* Problem statement *
The required output is the line containing "13. Space. New" followed by every later line through the end of the data, all reproduced exactly.

[Records from a data collection]
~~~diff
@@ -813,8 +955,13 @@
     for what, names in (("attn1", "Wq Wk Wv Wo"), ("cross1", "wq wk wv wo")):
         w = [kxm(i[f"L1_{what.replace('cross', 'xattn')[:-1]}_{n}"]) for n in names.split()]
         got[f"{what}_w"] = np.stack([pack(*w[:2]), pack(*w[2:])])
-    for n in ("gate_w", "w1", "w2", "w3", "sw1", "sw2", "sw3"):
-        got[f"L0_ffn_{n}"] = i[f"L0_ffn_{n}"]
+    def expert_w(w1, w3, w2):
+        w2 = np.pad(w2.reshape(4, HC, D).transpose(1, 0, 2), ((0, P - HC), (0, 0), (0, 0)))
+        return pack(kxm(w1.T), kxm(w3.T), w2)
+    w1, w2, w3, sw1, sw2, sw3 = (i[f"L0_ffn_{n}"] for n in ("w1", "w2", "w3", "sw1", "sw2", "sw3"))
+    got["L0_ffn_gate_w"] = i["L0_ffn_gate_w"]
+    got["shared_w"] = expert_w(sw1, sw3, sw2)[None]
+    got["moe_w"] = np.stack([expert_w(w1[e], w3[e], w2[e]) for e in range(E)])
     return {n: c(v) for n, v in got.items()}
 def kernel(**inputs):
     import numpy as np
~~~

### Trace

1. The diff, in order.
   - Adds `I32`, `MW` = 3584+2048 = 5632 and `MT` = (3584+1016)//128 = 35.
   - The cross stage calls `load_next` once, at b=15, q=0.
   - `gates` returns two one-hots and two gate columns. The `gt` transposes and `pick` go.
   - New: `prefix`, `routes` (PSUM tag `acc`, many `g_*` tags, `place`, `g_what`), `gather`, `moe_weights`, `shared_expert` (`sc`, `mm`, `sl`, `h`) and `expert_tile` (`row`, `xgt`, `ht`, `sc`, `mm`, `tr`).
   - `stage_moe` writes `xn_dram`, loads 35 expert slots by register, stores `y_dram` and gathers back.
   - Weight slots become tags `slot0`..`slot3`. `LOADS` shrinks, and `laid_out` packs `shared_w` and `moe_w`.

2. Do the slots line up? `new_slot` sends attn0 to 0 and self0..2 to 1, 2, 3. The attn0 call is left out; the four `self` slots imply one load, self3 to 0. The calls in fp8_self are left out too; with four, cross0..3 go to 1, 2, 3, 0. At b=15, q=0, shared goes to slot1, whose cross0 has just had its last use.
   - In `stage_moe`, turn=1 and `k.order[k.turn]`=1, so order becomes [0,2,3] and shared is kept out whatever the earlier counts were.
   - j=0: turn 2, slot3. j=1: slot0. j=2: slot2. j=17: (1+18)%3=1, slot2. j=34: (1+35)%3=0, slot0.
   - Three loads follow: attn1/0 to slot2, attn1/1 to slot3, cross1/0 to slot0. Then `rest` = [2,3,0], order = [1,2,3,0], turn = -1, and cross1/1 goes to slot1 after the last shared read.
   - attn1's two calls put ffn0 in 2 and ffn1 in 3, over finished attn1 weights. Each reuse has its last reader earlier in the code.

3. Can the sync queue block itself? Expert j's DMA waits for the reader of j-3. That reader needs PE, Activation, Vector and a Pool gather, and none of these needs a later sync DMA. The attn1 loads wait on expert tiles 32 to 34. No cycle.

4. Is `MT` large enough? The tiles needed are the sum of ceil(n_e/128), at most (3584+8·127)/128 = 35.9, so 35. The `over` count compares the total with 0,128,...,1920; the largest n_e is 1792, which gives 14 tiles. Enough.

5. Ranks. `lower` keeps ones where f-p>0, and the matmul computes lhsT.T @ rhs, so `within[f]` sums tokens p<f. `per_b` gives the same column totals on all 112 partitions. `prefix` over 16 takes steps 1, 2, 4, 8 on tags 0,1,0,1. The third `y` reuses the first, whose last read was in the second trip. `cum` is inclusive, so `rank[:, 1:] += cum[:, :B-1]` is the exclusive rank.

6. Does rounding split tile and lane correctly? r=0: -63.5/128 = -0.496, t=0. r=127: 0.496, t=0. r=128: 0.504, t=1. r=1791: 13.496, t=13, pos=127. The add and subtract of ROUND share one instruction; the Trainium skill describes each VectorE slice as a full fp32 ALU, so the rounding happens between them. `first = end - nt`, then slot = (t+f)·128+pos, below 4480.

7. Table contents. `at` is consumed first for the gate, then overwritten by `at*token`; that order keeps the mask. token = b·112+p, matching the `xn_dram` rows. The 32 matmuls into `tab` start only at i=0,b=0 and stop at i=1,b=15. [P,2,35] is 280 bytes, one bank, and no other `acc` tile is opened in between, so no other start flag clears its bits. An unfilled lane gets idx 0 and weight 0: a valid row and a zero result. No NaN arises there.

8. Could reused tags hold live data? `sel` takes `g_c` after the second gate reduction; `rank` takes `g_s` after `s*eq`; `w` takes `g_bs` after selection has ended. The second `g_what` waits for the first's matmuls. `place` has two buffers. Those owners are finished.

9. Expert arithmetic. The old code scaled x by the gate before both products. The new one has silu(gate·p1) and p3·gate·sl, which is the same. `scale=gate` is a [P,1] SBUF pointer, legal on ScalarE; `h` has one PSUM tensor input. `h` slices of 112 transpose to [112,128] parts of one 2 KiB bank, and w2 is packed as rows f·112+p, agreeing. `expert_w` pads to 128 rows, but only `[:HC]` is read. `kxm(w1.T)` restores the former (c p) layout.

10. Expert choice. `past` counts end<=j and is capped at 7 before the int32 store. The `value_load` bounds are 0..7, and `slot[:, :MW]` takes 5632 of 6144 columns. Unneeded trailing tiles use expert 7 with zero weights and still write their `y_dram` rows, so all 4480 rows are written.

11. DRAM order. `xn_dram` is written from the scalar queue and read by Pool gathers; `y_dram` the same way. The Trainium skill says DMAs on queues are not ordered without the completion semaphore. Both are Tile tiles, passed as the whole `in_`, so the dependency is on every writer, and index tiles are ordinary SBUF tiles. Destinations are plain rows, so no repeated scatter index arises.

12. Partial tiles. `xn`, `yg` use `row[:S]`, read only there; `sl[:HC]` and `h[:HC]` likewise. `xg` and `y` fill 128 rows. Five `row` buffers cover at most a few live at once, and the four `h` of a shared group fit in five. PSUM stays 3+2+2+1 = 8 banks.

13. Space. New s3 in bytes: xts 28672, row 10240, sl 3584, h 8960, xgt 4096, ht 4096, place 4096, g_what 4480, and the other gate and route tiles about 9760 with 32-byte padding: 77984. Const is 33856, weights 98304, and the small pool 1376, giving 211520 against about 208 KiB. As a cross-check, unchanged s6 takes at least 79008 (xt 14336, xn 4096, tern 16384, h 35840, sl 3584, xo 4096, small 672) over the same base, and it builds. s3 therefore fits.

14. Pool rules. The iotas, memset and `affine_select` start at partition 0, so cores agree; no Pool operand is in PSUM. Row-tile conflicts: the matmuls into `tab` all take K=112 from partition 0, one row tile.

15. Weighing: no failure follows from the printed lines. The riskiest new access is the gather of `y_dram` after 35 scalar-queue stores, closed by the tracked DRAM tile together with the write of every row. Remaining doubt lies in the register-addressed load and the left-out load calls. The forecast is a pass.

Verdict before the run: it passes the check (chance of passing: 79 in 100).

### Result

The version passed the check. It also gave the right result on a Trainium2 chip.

* Written answer *
13. Space. New s3 in bytes: xts 28672, row 10240, sl 3584, h 8960, xgt 4096, ht 4096, place 4096, g_what 4480, and the other gate and route tiles about 9760 with 32-byte padding: 77984. Const is 33856, weights 98304, and the small pool 1376, giving 211520 against about 208 KiB. As a cross-check, unchanged s6 takes at least 79008 (xt 14336, xn 4096, tern 16384, h 35840, sl 3584, xo 4096, small 672) over the same base, and it builds. s3 therefore fits.

14. Pool rules. The iotas, memset and `affine_select` start at partition 0, so cores agree; no Pool operand is in PSUM. Row-tile conflicts: the matmuls into `tab` all take K=112 from partition 0, one row tile.

15. Weighing: no failure follows from the printed lines. The riskiest new access is the gather of `y_dram` after 35 scalar-queue stores, closed by the tracked DRAM tile together with the write of every row. Remaining doubt lies in the register-addressed load and the left-out load calls. The forecast is a pass.

Verdict before the run: it passes the check (chance of passing: 79 in 100).

### Result

The version passed the check. It also gave the right result on a Trainium2 chip.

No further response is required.